July 29, 2025 - 3:03 PM

The soccer fields at Allen Community College, which recently underwent a round of re-sprigging following harsh conditions last winter. Photo by Jimmy Potts / Iola Register

With the Allen Community College soccer season just weeks away, ACC Athletic Director Doug Desmarteau said the college continues looking for a solution for a quality field surface at the soccer fields.

Allen’s field surface issues are no different than what many teams experience throughout the season with near immaculate field conditions slowly devolving by the end.

“It’s been Bermuda for a long time, prior to me getting here, so at least 25 years,” Desmarteau said. “Bermuda is a hot season grass, so it goes dormant at the end of the fall season and remains dormant until April or May.”

Desmarteau said brutal winters the past few years exacerbated Allen’s deteriorating field conditions. Instead of going through a winter growth cycle, harsh winters make Bermuda grass go dormant or even die.

“The last two years, we’ve had such a hard winter that Bermuda is susceptible to winter kill,” Desmarteau said. “If it gets really cold, and there is not a lot of moisture in the grass, it will kill it.

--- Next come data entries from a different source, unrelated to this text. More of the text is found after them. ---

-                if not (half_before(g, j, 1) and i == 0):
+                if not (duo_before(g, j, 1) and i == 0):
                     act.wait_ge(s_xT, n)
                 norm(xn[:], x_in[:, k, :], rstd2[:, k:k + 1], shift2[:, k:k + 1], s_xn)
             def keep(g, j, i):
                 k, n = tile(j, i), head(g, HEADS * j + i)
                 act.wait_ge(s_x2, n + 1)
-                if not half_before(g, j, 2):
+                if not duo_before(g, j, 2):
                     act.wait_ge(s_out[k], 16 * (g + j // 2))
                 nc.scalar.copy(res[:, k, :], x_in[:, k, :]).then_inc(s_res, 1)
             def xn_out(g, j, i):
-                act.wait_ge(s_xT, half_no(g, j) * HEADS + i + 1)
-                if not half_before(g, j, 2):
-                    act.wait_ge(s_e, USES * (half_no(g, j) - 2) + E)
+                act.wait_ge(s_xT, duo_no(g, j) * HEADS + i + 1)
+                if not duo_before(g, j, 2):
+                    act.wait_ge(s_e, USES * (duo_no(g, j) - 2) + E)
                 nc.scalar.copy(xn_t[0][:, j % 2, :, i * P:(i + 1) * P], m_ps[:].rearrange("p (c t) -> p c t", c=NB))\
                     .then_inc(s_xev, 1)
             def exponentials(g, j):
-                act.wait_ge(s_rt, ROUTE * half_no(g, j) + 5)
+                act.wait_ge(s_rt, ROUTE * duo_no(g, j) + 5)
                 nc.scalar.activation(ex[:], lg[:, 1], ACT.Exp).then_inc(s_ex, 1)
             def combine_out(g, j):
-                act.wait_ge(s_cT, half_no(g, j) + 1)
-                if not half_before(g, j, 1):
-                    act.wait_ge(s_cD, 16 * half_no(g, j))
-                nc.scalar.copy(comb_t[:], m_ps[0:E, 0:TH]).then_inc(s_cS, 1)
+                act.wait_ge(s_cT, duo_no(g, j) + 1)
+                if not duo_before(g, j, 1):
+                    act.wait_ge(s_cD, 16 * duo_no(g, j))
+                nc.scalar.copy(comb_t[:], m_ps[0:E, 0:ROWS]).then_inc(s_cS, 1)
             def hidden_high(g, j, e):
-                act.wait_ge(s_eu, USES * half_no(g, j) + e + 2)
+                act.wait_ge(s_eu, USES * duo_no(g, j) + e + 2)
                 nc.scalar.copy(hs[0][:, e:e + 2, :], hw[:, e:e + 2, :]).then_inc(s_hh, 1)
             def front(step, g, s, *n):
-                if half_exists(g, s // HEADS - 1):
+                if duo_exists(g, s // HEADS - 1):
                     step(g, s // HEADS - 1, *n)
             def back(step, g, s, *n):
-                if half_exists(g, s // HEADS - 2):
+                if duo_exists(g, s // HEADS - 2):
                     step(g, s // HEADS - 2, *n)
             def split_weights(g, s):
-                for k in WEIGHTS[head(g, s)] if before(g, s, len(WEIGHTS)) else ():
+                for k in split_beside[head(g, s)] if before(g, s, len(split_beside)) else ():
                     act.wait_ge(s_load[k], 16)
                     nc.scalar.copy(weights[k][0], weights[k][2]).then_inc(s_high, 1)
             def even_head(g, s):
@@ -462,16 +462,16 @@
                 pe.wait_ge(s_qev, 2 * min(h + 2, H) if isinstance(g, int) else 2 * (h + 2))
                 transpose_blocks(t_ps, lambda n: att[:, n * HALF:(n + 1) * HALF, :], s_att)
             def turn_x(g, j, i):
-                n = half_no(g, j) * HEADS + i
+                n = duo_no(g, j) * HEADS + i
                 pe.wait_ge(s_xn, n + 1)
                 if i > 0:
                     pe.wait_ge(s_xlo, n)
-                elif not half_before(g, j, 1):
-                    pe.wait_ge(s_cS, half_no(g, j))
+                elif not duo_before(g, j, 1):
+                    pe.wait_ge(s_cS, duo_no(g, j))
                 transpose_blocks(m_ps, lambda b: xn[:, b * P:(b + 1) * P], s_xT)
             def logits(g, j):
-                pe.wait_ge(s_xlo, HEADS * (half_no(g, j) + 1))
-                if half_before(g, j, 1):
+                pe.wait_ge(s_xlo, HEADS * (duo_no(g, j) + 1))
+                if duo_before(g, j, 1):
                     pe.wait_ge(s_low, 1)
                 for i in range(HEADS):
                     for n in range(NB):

If we tried to flip it over to a different type of grass, more of a cold season grass, then you’re trying to plant grass when you’re trying to play and there is not really another option for playing a home game during the regular season.”

While NFL fields begin to look a bit rugged by December with a complete, round-the-clock staff of turf specialists, Allen Community College does not have that luxury. Along with providing a place to play on game day, the fields must also serve as a practice field for the teams, as well as fields for multiple area youth and high school teams.

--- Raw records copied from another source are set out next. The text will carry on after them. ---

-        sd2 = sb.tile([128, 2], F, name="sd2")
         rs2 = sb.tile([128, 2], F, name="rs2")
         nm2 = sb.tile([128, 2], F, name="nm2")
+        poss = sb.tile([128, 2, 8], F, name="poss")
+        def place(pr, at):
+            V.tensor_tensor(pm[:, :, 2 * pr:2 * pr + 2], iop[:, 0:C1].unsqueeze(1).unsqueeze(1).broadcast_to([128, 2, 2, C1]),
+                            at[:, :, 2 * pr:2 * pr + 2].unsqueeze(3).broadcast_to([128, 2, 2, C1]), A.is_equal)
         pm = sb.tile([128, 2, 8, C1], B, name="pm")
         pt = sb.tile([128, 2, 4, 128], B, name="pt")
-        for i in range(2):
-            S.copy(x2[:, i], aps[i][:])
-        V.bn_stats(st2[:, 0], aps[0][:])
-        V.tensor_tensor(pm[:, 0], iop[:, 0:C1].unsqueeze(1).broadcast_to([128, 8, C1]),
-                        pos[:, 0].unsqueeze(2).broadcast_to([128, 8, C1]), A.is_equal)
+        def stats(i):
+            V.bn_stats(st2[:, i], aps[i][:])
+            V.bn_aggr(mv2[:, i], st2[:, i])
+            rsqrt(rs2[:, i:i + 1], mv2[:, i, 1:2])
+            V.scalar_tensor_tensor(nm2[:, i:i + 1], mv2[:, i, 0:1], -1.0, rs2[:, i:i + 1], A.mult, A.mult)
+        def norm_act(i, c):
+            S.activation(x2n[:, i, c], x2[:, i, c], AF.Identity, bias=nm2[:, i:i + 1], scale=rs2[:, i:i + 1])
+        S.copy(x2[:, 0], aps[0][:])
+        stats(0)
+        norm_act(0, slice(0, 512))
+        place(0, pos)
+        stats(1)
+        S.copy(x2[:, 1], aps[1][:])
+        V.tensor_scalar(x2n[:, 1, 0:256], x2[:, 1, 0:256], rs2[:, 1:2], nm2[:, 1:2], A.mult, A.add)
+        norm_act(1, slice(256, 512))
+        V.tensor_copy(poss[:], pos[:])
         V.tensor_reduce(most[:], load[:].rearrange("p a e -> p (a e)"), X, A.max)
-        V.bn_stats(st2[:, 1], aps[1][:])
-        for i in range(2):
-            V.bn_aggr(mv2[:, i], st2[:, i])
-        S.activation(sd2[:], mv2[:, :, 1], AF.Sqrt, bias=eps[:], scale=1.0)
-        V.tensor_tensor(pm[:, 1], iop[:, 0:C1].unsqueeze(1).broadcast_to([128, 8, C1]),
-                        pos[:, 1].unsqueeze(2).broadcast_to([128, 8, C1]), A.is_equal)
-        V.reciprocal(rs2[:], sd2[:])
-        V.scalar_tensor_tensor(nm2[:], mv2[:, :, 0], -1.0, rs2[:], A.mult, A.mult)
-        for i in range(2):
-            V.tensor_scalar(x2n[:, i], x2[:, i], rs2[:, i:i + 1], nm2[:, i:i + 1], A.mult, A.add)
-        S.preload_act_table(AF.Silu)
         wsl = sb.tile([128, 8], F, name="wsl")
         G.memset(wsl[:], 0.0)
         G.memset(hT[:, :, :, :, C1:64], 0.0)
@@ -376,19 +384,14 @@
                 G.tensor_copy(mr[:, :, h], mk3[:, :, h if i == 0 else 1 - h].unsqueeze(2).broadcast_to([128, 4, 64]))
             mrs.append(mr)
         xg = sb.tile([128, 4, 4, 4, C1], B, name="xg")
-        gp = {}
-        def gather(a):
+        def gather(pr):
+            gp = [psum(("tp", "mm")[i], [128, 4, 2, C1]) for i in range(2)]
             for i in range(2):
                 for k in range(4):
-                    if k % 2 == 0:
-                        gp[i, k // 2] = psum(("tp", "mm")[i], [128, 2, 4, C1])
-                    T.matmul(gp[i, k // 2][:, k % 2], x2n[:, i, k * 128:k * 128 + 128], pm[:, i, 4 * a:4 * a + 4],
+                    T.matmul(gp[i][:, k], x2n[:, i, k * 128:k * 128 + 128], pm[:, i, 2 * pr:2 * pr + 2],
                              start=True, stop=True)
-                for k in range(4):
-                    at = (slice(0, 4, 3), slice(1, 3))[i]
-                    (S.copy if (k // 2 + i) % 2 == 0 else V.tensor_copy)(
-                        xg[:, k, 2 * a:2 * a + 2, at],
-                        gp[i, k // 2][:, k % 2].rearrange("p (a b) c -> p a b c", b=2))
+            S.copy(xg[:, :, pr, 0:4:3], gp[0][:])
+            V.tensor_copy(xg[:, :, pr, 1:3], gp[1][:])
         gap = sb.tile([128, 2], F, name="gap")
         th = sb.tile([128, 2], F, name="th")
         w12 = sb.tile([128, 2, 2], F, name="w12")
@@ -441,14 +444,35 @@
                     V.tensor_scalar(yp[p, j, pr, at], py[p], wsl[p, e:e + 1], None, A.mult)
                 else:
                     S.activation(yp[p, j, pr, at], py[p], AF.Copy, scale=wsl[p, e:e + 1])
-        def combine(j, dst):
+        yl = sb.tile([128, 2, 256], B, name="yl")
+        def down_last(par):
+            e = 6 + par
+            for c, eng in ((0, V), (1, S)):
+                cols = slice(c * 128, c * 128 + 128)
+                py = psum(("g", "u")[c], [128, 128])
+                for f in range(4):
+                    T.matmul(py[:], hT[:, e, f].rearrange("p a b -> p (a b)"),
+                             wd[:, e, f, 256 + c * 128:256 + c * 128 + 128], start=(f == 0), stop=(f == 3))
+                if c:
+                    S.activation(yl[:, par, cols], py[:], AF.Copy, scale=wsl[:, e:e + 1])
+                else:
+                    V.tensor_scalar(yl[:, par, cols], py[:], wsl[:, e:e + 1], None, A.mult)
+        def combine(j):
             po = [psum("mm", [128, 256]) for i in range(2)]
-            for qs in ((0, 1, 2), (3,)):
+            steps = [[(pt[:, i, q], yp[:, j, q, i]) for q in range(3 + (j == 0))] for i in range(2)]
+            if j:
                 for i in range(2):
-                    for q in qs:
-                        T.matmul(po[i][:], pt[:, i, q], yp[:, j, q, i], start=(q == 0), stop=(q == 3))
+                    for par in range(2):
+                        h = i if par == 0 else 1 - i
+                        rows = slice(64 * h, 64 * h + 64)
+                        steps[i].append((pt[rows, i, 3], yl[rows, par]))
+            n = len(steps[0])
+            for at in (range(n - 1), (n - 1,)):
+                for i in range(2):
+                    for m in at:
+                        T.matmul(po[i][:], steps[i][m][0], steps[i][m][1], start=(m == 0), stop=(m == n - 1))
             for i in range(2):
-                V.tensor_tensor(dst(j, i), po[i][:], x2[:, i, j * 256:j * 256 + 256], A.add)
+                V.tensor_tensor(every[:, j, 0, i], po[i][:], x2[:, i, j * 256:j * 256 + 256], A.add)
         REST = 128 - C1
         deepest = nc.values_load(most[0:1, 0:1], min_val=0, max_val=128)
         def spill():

“It gets a lot of use with both the men’s and women’s programs playing out there, plus a JV program, plus the home school team plays some games,” Desmarteau said. “It gets a lot of use. It’s frustrating, but it’s still cheaper than putting artificial turf in there. That would be a lot more expensive.”

Desmarteau said the school explored practicing in other locations on campus, but by doing so the soccer teams only shift their sod issue to other sports teams because the baseball, softball and track and field teams use different grasses which grow during their respective offseasons.

“Hopefully, we can get a practice field,” Desmarteau said. “Taking some of the practice off of the field will help, we just don’t have any spaces that are irrigated. Once they practice there for a few weeks, it just becomes dirt.”

Until then, the college will use a few tried and true methods for keeping the soccer field grass thicker throughout the year. However, they may need Mother Nature to ease up a bit after the soccer season wraps up in late October.

“We had to re-sprig it, and it looks good right now,” Desmarteau said. “At the end of the season, we’re going to try a few things we have done — keep it a little longer and we may insulate it a little better. We’ll also try to put a top dressing over it in sand to insulate it.”